Many viewers of Daktari thought that Yale Summers was perfect as Jack Dane. His rapport with animals and Cheryl Miller (his co-star and potential love interest in the show) suggested a long-term stay with the TV series.
But all was not as it seemed behind the scenes!
Revealing The Truth
Very little background has been written about the time Summers spent with the show. However, a recently discovered newspaper article has proved him to be outspokenly honest about what he thought of Daktari.
The article even offers clues as to why he quit the series before its final season, and why he later became a longtime union activist.
Appearing in Daktari
Yale Summers was a founding cast member of Daktari in 1966 coming directly from “General Hospital”, the daily afternoon soap.
In doing so, the article reveals he discovered that “Producers don’t exactly give actors who appear on afternoon series due regard. I told them I was appearing on “General Hospital” and got a sort of embarrassed laugh in return. They wanted to know what I had done in bigger shows. And all the time I thought it would be a great credit in my favor appearing on what is really a live daily show. This is a funny business.”
Summers actually read for and received his role as Jack Dane on one day, was given his familiar blue shirt and jeans costume on the next and filmed his first scene with Clarence the lion on the third day. This was without any knowledge of animals or how they would react.
In fact, Summers’ honesty about this situation even revealed itself in an official Daktari press release in which he is quoted as saying “I never wanted to be an actor and I always had an ambivalence about animals.”
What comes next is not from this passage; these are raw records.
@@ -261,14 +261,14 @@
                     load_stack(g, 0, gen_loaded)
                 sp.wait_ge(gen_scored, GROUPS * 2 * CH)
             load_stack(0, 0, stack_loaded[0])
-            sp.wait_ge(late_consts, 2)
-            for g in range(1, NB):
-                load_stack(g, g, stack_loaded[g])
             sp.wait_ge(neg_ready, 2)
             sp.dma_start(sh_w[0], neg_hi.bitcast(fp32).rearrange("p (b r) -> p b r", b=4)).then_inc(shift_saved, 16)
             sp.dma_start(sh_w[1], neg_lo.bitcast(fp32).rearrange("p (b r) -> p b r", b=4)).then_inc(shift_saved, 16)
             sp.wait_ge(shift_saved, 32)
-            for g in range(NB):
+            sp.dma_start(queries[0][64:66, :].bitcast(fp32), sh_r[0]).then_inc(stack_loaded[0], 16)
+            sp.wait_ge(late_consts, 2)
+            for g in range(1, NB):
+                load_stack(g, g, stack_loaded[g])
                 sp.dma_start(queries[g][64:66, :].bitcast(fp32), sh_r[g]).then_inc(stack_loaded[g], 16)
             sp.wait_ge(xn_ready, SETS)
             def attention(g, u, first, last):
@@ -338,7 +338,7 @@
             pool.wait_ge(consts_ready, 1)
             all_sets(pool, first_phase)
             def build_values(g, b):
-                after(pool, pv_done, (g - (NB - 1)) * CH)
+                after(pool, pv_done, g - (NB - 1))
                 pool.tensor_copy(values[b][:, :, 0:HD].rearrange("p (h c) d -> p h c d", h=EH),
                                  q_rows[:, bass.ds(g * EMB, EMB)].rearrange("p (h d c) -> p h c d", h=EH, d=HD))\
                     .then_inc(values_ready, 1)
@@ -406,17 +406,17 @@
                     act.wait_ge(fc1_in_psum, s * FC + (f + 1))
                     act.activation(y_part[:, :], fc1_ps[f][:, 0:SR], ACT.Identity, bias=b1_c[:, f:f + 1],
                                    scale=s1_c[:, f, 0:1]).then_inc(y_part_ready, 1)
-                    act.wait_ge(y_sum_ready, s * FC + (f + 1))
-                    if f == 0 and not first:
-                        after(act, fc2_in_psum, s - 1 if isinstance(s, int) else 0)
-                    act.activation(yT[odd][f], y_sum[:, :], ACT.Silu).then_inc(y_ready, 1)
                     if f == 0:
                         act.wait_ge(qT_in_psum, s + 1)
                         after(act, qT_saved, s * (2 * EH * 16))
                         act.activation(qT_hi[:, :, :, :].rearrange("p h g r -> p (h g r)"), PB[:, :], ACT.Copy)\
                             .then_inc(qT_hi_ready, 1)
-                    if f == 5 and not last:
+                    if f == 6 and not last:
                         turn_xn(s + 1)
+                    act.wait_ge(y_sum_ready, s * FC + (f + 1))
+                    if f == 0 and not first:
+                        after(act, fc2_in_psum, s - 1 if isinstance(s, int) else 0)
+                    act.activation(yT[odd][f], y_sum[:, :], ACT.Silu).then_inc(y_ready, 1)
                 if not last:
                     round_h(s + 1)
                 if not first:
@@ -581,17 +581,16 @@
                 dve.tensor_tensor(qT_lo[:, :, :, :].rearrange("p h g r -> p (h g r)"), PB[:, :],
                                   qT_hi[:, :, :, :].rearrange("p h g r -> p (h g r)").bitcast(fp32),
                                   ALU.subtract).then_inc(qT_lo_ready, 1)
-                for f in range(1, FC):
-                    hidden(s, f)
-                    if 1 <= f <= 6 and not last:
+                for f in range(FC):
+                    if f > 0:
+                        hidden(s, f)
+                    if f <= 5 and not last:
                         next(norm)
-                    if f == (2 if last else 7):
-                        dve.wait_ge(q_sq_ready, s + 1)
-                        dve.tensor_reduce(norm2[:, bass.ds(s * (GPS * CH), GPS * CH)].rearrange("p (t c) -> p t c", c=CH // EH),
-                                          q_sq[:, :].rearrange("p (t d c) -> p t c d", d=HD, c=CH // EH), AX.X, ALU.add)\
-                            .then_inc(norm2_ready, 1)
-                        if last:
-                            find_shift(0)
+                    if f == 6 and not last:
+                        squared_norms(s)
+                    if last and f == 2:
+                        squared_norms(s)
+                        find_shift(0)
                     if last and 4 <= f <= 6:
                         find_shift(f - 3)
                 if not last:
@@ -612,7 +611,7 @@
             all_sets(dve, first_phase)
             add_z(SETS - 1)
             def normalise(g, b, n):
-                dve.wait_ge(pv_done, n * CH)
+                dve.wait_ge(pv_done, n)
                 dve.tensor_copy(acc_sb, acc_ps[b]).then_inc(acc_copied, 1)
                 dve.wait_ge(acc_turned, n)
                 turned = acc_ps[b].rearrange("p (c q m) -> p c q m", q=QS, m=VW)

Although one might think his move to Daktari was a step up the TV ladder, Summers felt that he had “stepped down in quality”. He apparently agreed with Marshall Thompson, the star of the series, that the quality of the scripts was proving to be a problem.
Referring to the two-part episode titled “Wall of Flames” as an example, he said “Cheryl and I are trapped in the jungle. There’s fire all around us. The drama comes from the way we manage to survive and save some of the animals on the preserve. This wasn’t dangerous enough. They had to throw in some poachers with guns. This seems to be their only answer to what is dangerous and what isn’t. It’s this way every week. I think we ought to create a new award – for the poacher of the week.”
The continuation of this approach may partially explain why Summers ultimately left Daktari after the first three seasons: “I had to realize the scenes are limited by the capability of the animal we’re working with. We have to get it right the first time because there may be only one chance to get the animal action the way it’s supposed to be.”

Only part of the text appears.